**Problem statement:**
Exactly one number should make up the answer: how many lines of the listing contain the string "last".

**The data:**
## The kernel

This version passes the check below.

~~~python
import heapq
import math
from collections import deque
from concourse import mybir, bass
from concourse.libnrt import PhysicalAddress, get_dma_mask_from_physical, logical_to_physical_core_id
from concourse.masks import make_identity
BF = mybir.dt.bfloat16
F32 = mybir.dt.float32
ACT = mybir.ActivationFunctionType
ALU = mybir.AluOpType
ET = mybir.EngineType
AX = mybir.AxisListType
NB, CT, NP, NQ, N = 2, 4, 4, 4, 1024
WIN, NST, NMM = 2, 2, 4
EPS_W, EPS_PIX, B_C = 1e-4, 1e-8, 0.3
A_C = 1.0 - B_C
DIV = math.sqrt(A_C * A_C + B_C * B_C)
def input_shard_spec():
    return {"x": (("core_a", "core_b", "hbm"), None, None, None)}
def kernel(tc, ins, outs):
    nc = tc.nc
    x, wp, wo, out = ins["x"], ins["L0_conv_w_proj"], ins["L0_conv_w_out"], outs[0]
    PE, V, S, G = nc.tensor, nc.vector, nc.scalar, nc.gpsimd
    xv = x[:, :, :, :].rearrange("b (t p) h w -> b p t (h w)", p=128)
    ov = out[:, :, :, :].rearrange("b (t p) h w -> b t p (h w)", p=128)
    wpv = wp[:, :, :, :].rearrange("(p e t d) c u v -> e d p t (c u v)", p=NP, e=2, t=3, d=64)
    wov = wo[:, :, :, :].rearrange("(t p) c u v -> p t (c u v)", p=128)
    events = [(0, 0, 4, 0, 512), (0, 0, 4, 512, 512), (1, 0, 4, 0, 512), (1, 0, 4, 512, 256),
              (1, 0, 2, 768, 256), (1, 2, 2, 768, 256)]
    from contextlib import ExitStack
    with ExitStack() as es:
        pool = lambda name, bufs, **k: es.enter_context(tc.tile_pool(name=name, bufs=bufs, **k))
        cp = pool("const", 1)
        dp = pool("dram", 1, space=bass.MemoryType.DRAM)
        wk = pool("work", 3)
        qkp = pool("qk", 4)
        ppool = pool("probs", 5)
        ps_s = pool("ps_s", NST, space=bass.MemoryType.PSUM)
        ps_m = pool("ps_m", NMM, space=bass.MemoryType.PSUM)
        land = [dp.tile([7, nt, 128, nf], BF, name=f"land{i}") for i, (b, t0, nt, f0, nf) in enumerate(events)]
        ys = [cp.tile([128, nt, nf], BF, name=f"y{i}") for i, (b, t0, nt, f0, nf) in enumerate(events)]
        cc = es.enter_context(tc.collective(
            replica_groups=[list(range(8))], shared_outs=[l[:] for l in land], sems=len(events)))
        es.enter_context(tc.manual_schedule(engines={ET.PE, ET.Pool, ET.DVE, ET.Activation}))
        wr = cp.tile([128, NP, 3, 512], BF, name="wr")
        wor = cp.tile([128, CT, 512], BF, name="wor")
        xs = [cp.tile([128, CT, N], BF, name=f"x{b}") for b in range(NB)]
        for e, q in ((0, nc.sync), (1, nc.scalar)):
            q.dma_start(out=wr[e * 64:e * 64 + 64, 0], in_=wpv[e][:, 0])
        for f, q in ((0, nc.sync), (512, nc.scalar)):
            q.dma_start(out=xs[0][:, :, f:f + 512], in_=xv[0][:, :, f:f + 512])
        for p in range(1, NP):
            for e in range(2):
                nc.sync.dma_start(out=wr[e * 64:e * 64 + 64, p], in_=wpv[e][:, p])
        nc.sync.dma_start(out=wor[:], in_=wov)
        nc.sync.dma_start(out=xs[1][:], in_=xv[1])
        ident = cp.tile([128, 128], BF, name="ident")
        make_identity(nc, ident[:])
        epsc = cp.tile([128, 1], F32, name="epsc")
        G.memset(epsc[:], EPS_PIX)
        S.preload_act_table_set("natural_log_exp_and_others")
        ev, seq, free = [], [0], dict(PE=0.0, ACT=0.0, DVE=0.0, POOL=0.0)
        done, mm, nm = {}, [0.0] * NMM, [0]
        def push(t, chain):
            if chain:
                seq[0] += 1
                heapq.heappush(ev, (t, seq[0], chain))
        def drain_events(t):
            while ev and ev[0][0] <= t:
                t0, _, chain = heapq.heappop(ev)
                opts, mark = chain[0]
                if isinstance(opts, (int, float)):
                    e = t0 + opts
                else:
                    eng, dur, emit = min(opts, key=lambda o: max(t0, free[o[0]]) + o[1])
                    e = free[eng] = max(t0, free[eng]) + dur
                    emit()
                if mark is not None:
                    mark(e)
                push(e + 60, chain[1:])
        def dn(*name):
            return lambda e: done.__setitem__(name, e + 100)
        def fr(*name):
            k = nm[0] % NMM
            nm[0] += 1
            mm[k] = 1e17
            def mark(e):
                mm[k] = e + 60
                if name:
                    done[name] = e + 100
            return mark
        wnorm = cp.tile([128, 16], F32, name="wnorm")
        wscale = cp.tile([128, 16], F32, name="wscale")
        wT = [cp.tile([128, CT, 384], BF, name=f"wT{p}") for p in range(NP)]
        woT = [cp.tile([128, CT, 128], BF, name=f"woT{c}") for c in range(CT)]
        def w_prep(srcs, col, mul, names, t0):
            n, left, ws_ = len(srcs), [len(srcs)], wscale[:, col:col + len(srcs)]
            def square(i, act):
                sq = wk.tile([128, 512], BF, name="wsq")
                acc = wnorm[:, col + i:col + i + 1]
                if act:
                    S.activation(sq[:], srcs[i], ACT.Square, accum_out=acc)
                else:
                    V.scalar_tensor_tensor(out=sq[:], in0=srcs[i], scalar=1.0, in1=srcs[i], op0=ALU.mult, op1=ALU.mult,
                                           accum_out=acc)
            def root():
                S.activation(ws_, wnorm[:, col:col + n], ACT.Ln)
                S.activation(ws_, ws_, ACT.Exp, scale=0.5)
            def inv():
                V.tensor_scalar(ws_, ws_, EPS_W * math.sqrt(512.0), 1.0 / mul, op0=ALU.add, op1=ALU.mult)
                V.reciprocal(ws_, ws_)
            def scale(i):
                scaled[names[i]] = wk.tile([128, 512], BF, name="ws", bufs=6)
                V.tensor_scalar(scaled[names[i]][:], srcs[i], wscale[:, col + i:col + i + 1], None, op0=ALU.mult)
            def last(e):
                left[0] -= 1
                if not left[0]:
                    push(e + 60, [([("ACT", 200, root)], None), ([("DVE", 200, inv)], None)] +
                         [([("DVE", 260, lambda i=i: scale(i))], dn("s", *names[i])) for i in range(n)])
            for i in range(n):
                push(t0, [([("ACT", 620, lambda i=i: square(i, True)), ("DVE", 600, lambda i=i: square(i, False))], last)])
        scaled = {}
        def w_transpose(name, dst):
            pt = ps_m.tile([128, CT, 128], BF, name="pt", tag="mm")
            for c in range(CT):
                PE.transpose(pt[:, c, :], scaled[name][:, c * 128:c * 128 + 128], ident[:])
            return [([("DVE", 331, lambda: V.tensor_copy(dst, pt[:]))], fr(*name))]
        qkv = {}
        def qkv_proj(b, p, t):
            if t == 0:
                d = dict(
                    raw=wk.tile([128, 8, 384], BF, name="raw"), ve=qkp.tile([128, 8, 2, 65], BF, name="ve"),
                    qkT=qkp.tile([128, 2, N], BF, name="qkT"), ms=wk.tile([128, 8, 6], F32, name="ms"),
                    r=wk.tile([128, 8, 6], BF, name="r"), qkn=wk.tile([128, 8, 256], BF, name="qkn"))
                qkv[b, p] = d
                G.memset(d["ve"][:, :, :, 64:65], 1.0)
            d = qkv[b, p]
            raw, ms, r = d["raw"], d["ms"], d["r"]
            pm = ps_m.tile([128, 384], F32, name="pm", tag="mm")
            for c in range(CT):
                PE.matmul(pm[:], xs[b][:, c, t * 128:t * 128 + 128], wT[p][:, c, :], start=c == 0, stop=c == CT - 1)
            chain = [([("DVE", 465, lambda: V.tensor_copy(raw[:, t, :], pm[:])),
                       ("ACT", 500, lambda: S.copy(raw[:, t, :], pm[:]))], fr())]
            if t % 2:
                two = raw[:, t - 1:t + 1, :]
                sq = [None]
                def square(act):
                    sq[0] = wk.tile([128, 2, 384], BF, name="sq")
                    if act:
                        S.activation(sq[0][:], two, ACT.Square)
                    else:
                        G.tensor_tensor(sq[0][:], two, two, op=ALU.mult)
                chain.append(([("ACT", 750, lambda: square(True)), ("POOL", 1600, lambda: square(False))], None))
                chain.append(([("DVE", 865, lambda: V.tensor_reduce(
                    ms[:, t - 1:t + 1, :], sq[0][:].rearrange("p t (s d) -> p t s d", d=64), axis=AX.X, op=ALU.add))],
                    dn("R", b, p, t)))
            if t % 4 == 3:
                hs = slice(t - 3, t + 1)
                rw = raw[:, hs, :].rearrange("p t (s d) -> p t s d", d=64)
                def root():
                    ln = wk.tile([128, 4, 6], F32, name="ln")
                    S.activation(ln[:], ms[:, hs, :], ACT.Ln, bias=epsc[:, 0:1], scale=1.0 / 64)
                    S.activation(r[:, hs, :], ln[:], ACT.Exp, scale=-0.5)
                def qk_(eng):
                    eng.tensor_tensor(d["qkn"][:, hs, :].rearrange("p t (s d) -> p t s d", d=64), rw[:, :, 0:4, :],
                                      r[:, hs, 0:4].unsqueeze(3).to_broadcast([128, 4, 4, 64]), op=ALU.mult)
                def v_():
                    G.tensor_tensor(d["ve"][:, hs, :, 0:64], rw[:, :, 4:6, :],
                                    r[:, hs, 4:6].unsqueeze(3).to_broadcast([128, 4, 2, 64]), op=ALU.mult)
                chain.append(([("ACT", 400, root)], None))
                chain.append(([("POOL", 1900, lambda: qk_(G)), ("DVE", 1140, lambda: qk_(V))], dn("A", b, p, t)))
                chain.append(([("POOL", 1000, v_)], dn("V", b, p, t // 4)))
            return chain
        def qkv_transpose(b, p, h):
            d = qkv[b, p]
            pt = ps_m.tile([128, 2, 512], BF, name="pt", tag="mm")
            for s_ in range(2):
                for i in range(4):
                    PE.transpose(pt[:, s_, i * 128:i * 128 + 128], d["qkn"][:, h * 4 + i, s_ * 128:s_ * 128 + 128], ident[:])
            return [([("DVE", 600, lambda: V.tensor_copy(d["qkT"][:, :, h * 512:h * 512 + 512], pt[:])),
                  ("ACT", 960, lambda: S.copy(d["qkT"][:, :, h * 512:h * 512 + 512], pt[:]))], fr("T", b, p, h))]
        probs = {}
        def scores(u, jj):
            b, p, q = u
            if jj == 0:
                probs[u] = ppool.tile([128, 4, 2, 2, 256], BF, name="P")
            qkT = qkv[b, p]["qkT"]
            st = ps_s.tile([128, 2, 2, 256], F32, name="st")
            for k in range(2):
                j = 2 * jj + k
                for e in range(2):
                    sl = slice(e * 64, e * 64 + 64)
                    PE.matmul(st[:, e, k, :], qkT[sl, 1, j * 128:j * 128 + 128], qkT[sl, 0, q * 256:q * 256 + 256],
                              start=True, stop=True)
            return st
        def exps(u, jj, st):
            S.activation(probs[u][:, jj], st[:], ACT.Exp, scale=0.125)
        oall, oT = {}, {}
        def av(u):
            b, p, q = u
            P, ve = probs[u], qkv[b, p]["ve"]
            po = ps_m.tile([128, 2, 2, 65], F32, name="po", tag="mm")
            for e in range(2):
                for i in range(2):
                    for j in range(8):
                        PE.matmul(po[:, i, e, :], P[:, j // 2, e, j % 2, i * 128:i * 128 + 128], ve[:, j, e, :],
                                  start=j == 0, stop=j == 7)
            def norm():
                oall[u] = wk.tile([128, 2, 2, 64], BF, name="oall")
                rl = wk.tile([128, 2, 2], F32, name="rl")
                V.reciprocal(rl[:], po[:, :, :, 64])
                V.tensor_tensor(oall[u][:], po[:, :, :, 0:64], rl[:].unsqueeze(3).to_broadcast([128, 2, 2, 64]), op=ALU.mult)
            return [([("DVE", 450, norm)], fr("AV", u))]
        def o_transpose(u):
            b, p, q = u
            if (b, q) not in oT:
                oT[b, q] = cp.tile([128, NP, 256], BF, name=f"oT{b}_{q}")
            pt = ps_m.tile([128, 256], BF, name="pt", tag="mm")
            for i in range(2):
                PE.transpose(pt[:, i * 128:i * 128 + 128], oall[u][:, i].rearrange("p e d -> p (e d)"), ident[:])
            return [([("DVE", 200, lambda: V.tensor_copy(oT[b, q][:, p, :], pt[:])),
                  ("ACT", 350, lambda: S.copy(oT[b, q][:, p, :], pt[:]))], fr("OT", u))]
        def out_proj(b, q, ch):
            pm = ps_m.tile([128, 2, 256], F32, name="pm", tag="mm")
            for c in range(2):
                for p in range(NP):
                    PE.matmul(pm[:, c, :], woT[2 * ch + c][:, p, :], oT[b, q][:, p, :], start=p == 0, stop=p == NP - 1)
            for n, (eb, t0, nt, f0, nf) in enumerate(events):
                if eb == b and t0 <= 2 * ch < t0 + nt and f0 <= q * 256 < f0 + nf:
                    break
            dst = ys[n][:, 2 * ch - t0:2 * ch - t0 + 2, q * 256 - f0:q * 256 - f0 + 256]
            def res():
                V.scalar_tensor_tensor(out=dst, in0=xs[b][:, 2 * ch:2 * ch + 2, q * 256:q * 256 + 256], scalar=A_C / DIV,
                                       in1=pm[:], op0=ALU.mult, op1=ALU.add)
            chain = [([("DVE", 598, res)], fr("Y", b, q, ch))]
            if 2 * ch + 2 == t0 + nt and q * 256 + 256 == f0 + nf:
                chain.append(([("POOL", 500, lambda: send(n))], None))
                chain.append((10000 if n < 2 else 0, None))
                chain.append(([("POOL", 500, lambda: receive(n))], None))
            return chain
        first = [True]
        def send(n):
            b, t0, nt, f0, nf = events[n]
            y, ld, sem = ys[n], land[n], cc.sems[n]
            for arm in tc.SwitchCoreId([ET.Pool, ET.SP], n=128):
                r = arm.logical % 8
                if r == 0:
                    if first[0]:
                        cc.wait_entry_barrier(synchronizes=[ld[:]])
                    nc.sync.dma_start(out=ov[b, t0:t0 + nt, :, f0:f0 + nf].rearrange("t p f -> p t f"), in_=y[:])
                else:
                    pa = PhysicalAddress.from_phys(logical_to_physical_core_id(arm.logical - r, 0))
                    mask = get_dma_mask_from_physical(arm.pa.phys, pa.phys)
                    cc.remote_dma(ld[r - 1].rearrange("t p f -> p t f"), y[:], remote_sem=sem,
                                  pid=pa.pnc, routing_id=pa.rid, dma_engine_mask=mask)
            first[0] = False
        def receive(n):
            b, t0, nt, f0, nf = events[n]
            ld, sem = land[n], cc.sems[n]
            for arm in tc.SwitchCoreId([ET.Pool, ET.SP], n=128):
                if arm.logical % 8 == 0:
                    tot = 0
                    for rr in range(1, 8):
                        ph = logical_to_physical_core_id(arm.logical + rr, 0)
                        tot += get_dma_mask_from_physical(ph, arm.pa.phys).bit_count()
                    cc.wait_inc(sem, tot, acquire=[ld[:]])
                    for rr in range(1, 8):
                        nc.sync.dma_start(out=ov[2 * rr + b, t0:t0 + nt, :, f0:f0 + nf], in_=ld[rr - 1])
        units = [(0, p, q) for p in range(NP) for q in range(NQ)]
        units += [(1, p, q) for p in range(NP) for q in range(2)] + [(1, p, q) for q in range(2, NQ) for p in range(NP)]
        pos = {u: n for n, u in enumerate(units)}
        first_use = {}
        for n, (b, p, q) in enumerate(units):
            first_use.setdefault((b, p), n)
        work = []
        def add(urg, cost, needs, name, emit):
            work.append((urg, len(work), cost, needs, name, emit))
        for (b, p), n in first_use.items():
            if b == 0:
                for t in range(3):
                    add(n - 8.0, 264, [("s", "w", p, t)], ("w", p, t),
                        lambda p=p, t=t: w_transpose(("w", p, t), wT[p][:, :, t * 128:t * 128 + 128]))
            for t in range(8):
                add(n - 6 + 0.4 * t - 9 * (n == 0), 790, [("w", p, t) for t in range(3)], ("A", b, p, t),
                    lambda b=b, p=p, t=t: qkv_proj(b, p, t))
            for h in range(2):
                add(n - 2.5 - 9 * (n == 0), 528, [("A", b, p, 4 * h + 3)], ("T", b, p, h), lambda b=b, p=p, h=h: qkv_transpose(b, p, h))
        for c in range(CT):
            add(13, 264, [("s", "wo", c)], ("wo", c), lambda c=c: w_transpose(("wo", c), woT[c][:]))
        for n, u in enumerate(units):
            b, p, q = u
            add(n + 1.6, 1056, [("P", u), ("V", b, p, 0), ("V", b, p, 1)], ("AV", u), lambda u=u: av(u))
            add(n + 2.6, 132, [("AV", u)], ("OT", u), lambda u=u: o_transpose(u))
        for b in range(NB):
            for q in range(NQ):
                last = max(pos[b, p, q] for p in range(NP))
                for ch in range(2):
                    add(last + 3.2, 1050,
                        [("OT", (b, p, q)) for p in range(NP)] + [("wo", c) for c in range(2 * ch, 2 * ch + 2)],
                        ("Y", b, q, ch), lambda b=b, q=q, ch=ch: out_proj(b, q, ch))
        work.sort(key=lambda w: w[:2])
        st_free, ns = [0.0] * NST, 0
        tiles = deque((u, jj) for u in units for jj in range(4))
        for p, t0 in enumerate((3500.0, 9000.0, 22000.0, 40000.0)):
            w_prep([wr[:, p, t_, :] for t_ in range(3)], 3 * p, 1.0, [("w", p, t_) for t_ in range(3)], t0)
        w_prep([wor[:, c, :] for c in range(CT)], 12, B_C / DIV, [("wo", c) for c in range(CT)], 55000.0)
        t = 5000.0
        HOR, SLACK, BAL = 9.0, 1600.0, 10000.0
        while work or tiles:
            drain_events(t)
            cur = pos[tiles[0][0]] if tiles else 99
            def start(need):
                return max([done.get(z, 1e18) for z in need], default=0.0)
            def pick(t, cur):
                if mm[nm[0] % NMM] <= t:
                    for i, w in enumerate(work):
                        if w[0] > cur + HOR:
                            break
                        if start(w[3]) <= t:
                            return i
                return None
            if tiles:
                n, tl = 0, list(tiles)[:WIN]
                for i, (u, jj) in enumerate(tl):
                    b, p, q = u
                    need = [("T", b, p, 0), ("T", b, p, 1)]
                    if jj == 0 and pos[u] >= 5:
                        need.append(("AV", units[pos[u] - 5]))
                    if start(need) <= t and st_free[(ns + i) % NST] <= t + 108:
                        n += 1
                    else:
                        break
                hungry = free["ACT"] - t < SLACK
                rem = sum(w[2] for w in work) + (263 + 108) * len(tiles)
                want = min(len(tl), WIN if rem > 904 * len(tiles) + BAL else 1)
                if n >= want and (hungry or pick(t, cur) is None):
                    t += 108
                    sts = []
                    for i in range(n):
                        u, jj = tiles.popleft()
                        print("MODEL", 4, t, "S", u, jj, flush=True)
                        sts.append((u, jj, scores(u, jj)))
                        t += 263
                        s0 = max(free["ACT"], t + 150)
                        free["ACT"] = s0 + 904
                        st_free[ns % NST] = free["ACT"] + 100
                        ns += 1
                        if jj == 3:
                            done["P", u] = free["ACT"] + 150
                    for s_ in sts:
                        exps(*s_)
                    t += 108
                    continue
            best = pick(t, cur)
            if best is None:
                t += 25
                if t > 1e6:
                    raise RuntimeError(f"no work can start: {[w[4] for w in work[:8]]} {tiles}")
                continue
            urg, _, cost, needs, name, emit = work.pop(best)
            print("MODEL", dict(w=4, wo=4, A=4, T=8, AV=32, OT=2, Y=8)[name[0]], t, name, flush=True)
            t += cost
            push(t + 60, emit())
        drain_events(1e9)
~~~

**Task response:**
4